9. Dependent Personality Disorder
Dependent PD is characterized by a lack of self-confidence and an excessive need to be looked after. The person needs a lot of help in making everyday decisions and surrenders important life decisions to the care of others. He greatly fears abandonment and may go through considerable lengths to secure and maintain relationships. A person with dependent PD sees himself as inadequate and helpless, and so surrenders personal responsibility and submits himself to one or more protective others. He imagines that he is at one with these protective other(s), whom he idealizes as competent and powerful, and towards whom he behaves in a manner that is ingratiating and self-effacing. People with dependent PD often end up with people with a cluster B personality disorder, who feed on the unconditional high regard in which they are held. Overall, people with dependent PD maintain a naïve and child-like perspective, and have limited insight into themselves and others. This entrenches their dependency, and leaves them vulnerable to abuse and exploitation.

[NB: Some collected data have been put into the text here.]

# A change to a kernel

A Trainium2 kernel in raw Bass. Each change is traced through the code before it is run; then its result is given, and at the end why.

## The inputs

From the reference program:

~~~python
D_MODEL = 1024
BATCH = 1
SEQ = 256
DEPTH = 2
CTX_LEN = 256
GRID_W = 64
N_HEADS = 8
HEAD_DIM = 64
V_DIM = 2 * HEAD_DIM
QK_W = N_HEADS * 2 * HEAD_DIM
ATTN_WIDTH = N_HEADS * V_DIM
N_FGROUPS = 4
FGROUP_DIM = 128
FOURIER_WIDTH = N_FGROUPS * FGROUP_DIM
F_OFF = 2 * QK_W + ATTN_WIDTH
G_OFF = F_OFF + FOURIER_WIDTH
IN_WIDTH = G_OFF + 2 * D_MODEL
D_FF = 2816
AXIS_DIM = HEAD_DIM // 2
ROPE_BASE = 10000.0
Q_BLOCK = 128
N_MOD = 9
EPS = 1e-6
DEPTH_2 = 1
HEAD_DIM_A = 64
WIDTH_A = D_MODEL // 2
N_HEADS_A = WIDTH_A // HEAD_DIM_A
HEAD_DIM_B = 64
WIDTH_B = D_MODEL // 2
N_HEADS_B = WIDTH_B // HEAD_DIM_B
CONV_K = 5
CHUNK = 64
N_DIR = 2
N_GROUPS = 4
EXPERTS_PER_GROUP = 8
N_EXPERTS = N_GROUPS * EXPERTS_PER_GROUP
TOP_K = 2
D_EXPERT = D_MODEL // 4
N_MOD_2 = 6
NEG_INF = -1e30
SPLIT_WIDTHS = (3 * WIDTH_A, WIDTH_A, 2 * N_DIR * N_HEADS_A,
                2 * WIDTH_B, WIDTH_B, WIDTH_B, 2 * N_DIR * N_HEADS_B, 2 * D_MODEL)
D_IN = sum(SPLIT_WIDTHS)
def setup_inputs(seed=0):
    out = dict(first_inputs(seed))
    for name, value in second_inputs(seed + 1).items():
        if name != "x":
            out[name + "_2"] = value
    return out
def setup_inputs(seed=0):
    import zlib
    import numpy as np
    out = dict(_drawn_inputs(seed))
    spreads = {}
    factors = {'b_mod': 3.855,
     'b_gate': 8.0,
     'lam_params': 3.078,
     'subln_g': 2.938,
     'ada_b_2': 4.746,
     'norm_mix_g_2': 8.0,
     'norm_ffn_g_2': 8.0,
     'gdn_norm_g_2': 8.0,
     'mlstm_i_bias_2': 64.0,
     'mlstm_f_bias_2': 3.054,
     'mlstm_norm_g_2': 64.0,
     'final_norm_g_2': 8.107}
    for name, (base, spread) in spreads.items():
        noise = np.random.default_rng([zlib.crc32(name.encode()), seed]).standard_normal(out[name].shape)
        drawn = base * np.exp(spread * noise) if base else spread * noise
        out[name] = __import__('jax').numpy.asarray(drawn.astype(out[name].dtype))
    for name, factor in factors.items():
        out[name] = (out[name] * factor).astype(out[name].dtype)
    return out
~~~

10. Anankastic (Obsessive-Compulsive) Personality Disorder
Anankastic PD is characterized by excessive preoccupation with details, rules, lists, order, organization, or schedules; perfectionism so extreme that it prevents a task from being completed; and devotion to work and productivity at the expense of leisure and relationships. A person with anankastic PD is typically doubting and cautious, rigid and controlling, humorless, and miserly. His underlying anxiety arises from a perceived lack of control over a world that eludes his understanding; and the more he tries to exert control, the more out of control he feels. In consequence, he has little tolerance for complexity or nuance, and tends to simplify the world by seeing things as either all good or all bad. His relationships with colleagues, friends, and family are often strained by the unreasonable and inflexible demands that he makes upon them.